Share Info

27 November 2012

Pelajaran Kasih dari Seorang Putri Kecil

Ajaran kasih terkadang muncul dari hal-hal biasa yang tidak kita sadari, atau juga dari orang-orang yang tidak kita sangka sebelumnya.

Begitu banyak pelajaran tentang mengasihi dengan tulus dari hal-hal kecil di sekitar kita, namun terkadang hal itu di luar pikiran akal kita. Cerita berikut ini adalah sebuah pelajaran tulus tentang bagaimana mengasihi sesama dari seorang bocah berusia 8 tahun.

Cukup menyentuh, dan semoga bisa menjadi inspirasi bagi kita untuk senantiasa berbagi kasih kepada siapa saja dengan tulus.
Istriku berkata kepada aku yang sedang baca Koran, “berapa lama lagi kamu baca Koran itu? Tolong kamu ke sini Dan Bantu anak perempuanmu tersayang untuk makan.”

Aku taruh Koran Dan melihat anak perempuanku satu2nya,namanya Sindu tampak ketakutan air matanya mengalir. Di depannya Ada semangkuk nasi berisi nasi susu asam/yogurt (nasi khas India /curd rice). 

Sindu anak yang manis Dan termasuk pintar dalam usianya yang baru 8 tahun dia sangat tidak suka makan curd rice ini. Ibu Dan istriku masih kuno mereka percaya sekali kalau makan curd rice ada “cooling effect”.

Aku mengambil mangkok Dan berkata, “Sindu sayang, demi ayah, maukah kamu makan beberapa sendok curd rice ini? Kalau tidak ,nanti ibumu akan teriak2 sama ayah.” Aku bisa merasakan istriku cemberut dibelakang punggungku. 

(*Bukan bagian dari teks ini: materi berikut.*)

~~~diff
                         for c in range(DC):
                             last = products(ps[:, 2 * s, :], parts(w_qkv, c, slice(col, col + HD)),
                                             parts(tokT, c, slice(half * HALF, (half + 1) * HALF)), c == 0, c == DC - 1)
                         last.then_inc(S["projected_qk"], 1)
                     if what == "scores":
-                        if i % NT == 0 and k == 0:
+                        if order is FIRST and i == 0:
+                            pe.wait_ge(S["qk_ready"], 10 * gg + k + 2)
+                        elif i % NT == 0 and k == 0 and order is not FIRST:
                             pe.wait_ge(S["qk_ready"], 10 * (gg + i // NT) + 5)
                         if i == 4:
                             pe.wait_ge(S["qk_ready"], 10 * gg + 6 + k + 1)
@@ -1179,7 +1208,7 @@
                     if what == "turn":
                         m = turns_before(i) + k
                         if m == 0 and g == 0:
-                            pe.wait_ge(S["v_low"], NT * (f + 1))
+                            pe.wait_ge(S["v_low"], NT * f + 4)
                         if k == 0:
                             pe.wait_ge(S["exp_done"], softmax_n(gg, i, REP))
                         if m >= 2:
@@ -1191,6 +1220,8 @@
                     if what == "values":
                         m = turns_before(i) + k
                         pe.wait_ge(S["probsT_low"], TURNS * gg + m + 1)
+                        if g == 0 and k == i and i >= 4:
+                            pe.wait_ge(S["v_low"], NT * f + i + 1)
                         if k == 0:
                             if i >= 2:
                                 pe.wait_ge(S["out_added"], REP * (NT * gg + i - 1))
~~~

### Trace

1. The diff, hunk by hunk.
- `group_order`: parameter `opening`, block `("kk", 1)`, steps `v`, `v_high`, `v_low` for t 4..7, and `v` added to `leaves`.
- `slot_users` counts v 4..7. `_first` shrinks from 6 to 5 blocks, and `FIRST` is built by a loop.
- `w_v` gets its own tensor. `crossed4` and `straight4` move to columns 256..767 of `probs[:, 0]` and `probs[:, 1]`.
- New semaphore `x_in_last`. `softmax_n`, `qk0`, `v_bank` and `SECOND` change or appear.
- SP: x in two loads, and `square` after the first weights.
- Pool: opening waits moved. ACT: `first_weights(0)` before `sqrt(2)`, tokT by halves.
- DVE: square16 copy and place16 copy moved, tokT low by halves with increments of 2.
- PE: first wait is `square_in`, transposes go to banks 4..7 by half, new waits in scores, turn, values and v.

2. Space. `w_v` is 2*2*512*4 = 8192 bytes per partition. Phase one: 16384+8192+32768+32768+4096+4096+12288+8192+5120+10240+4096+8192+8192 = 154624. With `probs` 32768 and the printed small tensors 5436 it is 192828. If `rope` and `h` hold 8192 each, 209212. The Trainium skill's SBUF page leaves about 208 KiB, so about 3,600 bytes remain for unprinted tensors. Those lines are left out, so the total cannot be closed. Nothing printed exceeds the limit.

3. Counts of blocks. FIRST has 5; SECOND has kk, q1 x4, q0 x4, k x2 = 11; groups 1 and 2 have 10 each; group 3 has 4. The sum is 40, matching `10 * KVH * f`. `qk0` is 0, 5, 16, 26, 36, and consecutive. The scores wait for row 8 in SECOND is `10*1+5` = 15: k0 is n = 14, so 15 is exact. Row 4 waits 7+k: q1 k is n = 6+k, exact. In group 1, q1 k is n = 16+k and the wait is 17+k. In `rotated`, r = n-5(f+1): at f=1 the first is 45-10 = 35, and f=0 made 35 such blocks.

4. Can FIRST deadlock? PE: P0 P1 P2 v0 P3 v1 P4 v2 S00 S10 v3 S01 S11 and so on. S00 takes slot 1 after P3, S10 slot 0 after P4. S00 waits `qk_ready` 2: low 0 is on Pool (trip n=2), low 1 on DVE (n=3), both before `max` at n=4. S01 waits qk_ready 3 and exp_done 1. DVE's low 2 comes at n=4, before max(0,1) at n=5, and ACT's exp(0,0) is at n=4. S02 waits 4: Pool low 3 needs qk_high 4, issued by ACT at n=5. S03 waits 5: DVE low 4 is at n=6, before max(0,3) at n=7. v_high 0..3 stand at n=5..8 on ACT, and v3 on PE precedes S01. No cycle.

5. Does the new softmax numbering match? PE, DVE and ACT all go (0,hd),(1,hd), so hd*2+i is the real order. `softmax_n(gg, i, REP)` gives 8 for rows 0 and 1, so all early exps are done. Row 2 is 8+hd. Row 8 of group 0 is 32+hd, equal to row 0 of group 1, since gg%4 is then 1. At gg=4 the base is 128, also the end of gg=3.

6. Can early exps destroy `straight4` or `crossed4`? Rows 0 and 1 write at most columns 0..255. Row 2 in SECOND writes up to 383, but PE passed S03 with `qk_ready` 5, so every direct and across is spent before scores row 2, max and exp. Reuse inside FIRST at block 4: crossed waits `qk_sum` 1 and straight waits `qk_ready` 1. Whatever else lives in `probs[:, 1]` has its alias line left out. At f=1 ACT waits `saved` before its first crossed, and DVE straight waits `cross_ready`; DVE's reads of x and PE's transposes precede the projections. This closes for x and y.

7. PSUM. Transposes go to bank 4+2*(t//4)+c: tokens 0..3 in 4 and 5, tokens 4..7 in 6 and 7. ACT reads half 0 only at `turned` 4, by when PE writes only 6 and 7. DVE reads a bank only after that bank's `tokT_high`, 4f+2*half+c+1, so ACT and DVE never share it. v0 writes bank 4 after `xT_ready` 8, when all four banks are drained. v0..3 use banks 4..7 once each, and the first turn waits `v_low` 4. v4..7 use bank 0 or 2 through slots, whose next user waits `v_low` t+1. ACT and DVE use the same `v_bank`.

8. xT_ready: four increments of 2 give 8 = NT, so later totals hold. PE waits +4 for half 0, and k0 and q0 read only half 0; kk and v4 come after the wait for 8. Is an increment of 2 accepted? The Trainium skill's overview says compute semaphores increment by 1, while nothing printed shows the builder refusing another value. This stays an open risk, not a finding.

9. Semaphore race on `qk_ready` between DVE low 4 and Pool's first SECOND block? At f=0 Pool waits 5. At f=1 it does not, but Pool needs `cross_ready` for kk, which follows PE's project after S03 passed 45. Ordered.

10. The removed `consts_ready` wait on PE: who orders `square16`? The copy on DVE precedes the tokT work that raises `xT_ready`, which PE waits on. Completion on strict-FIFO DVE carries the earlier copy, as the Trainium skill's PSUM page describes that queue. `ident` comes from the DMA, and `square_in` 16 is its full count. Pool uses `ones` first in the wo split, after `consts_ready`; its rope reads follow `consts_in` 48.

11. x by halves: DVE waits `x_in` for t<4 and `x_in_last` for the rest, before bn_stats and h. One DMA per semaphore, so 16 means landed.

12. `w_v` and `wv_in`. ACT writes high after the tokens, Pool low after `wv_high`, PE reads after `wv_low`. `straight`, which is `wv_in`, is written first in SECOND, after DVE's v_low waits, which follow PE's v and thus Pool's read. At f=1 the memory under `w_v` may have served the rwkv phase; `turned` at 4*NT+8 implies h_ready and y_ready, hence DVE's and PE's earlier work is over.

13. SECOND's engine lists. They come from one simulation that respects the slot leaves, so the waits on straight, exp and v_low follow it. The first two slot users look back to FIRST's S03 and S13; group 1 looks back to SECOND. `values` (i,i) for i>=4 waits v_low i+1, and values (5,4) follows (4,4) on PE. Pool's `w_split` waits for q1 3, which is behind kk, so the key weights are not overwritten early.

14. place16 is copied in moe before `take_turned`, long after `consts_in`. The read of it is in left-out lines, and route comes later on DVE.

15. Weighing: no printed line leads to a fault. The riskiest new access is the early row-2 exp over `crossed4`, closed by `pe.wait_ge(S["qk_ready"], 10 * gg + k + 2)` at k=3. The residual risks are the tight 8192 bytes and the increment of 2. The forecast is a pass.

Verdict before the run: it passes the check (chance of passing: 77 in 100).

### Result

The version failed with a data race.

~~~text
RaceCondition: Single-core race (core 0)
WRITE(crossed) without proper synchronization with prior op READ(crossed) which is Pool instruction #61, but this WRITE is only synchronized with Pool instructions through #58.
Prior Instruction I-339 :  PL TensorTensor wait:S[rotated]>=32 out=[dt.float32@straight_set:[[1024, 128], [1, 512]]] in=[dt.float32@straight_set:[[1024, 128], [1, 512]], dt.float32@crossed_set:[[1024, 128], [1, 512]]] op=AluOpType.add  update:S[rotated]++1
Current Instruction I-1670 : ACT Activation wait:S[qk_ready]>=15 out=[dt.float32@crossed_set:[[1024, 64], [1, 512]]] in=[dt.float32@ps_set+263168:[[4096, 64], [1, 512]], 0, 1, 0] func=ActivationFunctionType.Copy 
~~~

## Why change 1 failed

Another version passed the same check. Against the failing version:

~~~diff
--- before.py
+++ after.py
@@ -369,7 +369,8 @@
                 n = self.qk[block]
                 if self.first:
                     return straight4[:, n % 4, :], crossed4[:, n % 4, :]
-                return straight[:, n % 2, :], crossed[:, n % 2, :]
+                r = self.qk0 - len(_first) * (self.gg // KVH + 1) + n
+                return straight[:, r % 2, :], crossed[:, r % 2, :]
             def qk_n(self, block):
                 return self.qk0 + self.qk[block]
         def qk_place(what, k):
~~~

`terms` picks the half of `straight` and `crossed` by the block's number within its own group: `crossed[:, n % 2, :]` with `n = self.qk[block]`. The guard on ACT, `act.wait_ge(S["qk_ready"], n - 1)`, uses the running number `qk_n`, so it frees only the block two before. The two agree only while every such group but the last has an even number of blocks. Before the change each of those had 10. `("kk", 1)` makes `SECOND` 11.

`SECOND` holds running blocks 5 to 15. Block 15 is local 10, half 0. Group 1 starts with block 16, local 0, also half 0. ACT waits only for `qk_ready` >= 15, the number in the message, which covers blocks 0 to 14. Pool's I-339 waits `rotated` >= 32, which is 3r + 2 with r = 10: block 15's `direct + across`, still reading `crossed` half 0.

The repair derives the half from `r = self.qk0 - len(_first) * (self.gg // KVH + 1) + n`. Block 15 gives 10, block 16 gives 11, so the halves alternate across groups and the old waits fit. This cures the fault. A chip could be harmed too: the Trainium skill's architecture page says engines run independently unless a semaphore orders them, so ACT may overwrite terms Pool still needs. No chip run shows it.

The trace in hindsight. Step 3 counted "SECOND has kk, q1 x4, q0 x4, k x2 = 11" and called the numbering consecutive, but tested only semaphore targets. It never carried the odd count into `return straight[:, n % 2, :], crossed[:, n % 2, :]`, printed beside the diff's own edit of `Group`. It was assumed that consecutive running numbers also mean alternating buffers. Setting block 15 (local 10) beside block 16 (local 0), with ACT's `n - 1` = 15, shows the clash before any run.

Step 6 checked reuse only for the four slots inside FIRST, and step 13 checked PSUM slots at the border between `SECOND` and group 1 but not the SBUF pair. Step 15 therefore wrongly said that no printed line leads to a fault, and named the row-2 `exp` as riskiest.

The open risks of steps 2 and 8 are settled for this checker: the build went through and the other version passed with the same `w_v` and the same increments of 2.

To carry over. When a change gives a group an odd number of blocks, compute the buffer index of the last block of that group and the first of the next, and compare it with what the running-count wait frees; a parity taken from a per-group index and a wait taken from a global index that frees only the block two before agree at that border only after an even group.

Tangis Sindu mereda Dan Ia menghapus air mata dengan tangannya dan berkata, “boleh ayah akan aku makan curd rice ini tidak hanya beberapa sendok, tapi semuanya akan aku habiskan, tapi aku akan minta…” agak ragu2 sejenak… “…akan minta sesuatu sama ayah bila habis semua nasinya. Apakah ayah mau berjanji memenuhi permintaan Ku?”

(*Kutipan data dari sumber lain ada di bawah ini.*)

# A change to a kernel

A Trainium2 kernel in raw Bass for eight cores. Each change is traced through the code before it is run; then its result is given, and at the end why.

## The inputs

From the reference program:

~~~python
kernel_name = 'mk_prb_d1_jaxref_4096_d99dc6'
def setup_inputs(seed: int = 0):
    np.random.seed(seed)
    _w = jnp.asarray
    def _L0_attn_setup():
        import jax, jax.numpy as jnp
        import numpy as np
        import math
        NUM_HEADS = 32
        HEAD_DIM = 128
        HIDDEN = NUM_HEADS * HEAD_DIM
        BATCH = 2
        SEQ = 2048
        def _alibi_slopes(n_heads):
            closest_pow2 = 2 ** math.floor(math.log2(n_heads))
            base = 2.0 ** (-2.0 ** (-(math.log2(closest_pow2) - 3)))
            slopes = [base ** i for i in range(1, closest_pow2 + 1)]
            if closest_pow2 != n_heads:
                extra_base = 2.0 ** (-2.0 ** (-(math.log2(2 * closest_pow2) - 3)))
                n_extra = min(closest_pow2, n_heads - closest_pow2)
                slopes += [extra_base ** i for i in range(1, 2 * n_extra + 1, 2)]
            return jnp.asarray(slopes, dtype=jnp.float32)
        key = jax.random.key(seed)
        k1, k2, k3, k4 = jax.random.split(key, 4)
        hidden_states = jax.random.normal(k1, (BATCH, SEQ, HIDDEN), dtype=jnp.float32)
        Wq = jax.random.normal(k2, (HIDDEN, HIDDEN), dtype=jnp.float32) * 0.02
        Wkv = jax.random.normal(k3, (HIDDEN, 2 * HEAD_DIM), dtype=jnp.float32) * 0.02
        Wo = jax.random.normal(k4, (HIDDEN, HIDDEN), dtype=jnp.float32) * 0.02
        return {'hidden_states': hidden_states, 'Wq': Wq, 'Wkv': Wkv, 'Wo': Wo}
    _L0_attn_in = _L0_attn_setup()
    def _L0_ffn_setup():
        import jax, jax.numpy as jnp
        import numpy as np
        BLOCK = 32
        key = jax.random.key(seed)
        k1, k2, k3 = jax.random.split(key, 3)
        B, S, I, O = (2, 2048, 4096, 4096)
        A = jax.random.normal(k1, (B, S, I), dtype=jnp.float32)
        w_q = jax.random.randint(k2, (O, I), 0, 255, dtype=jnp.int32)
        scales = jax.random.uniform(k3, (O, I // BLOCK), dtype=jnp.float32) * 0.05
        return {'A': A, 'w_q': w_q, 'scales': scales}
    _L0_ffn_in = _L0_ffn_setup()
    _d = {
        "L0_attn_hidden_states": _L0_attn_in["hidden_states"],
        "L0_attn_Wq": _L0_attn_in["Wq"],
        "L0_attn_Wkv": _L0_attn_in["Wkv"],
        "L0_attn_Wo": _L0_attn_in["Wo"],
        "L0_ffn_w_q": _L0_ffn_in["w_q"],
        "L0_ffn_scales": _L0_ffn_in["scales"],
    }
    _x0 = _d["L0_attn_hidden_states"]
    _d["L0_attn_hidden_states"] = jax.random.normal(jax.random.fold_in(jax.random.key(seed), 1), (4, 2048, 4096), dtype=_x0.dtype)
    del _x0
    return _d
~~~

Aku menjawab, “Oh pasti sayang”. Sindu tanya sekali lagi, “betul ayah?”

“Yah pasti..” sambil menggenggam tangan anakku yang kemerah mudaan Dan
lembut sebagai tanda setuju.

Sindu juga mendesak ibunya untuk janji hal yang sama,istriku menepuk tangan Sindu yang merengek sambil berkata tanpa emosi, “janji” kata istriku. Aku sedikit khawatir dan berkata: “Sindu jangan minta komputer atau barang2 lain yang mahal yah, karena ayah saat ini tidak punya uang.”

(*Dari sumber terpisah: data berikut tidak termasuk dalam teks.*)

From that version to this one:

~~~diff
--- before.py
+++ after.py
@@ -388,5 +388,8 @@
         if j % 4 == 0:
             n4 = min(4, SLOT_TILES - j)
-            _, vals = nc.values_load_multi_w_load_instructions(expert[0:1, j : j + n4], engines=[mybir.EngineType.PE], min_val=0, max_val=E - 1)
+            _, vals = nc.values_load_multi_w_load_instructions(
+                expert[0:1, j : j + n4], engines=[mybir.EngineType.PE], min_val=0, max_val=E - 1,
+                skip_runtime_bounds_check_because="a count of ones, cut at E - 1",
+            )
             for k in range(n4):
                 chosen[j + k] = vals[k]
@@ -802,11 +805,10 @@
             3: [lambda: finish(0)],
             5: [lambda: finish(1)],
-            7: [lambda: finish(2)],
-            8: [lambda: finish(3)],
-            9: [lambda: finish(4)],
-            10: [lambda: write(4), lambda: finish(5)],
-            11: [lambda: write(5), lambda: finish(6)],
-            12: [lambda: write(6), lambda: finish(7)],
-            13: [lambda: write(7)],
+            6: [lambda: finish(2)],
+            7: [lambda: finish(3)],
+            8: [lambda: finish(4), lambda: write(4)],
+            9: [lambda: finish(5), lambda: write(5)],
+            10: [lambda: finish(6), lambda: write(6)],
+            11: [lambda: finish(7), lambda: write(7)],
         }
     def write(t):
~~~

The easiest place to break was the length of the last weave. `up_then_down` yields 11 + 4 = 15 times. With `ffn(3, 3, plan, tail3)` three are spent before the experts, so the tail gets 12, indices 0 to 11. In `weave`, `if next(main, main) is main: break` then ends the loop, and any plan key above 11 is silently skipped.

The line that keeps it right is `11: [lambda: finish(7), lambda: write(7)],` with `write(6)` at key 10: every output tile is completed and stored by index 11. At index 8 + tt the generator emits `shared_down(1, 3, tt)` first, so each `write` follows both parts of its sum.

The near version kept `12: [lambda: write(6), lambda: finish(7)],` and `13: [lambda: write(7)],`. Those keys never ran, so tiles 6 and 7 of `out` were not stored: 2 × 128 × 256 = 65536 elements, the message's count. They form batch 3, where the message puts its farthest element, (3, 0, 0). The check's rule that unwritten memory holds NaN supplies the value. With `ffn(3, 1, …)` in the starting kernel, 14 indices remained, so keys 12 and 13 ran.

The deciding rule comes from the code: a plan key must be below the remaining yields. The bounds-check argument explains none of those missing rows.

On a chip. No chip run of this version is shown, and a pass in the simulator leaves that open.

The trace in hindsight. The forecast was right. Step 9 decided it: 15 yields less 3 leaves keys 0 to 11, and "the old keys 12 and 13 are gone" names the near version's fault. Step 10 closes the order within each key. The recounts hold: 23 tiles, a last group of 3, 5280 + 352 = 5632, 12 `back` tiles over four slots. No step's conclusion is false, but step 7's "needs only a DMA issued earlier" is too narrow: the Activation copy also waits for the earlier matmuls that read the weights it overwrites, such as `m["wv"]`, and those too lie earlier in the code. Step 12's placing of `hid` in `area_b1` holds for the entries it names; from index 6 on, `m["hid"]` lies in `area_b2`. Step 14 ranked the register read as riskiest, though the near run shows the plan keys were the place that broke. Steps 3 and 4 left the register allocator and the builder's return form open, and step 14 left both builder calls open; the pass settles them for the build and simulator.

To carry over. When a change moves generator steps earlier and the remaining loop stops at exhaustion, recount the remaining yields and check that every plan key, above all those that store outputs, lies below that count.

Sindu menjawab, “jangan khawatir, Sindu tidak minta barang2 mahal kok.”

Kemudian Sindu dengan perlahan-lahan Dan kelihatannya sangat menderita dia bertekad menghabiskan semua nasi susu asam itu. 

Dalam hatiku aku marah sama istri dan ibuku yang memaksa Sindu untuk makan sesuatu yang tidak disukainya. Setelah Sindu melewati penderitaannya dia mendekatiku dengan mata penuh harap dan semua perhatian (aku ,istriku dan juga ibuku) tertuju kepadanya.

Ternyata Sindu mau kepalanya digundulin pada Hari Minggu.

Istriku spontan berkata, “permintaan gila, anak perempuan dibotakin,tidak mungkin!” Juga ibuku menggerutu jangan terjadi dalam keluarga Kita, dia terlalu banyak nonton TV. Dan program2 TV itu sudah merusak kebudayaan Kita. 

Aku coba membujuk: “Sindu kenapa kamu tidak minta hal yang lain kami semua akan sedih melihatmu botak.” Tapi Sindu tetap dengan pilihannya, “tidak Ada,yah, tak Ada keinginan lain,” kata Sindu.

Aku coba memohon kepada Sindu, “tolonglah kenapa kamu tidak mencoba untuk mengerti perasaan kami.”

Sindu dengan menangis berkata, “ayah sudah melihat bagaimana menderitanya aku menghabiskan nasi susu asam itu dan ayah sudah berjanji untuk memenuhi permintaan aku kenapa ayah sekarang mau menarik perkataan Ayah sendiri?
Bukankah ayah sudah mengajarkan pelajaran moral, bahwa Kita harus memenuhi janji Kita terhadap seseorang apapun yang terjadi seperti Raja Harishchandra (raja India jaman dahulu kala ) untuk memenuhi janjinya raja rela memberikan tahta, kekuasaannya, bahkan nyawa anaknya sendiri.”

Sekarang aku memutuskan untuk memenuhi permintaan anakku, “janji Kita harus ditepati.” Secara serentak istri dan ibuku berkata, “apakah aku sudah gila?”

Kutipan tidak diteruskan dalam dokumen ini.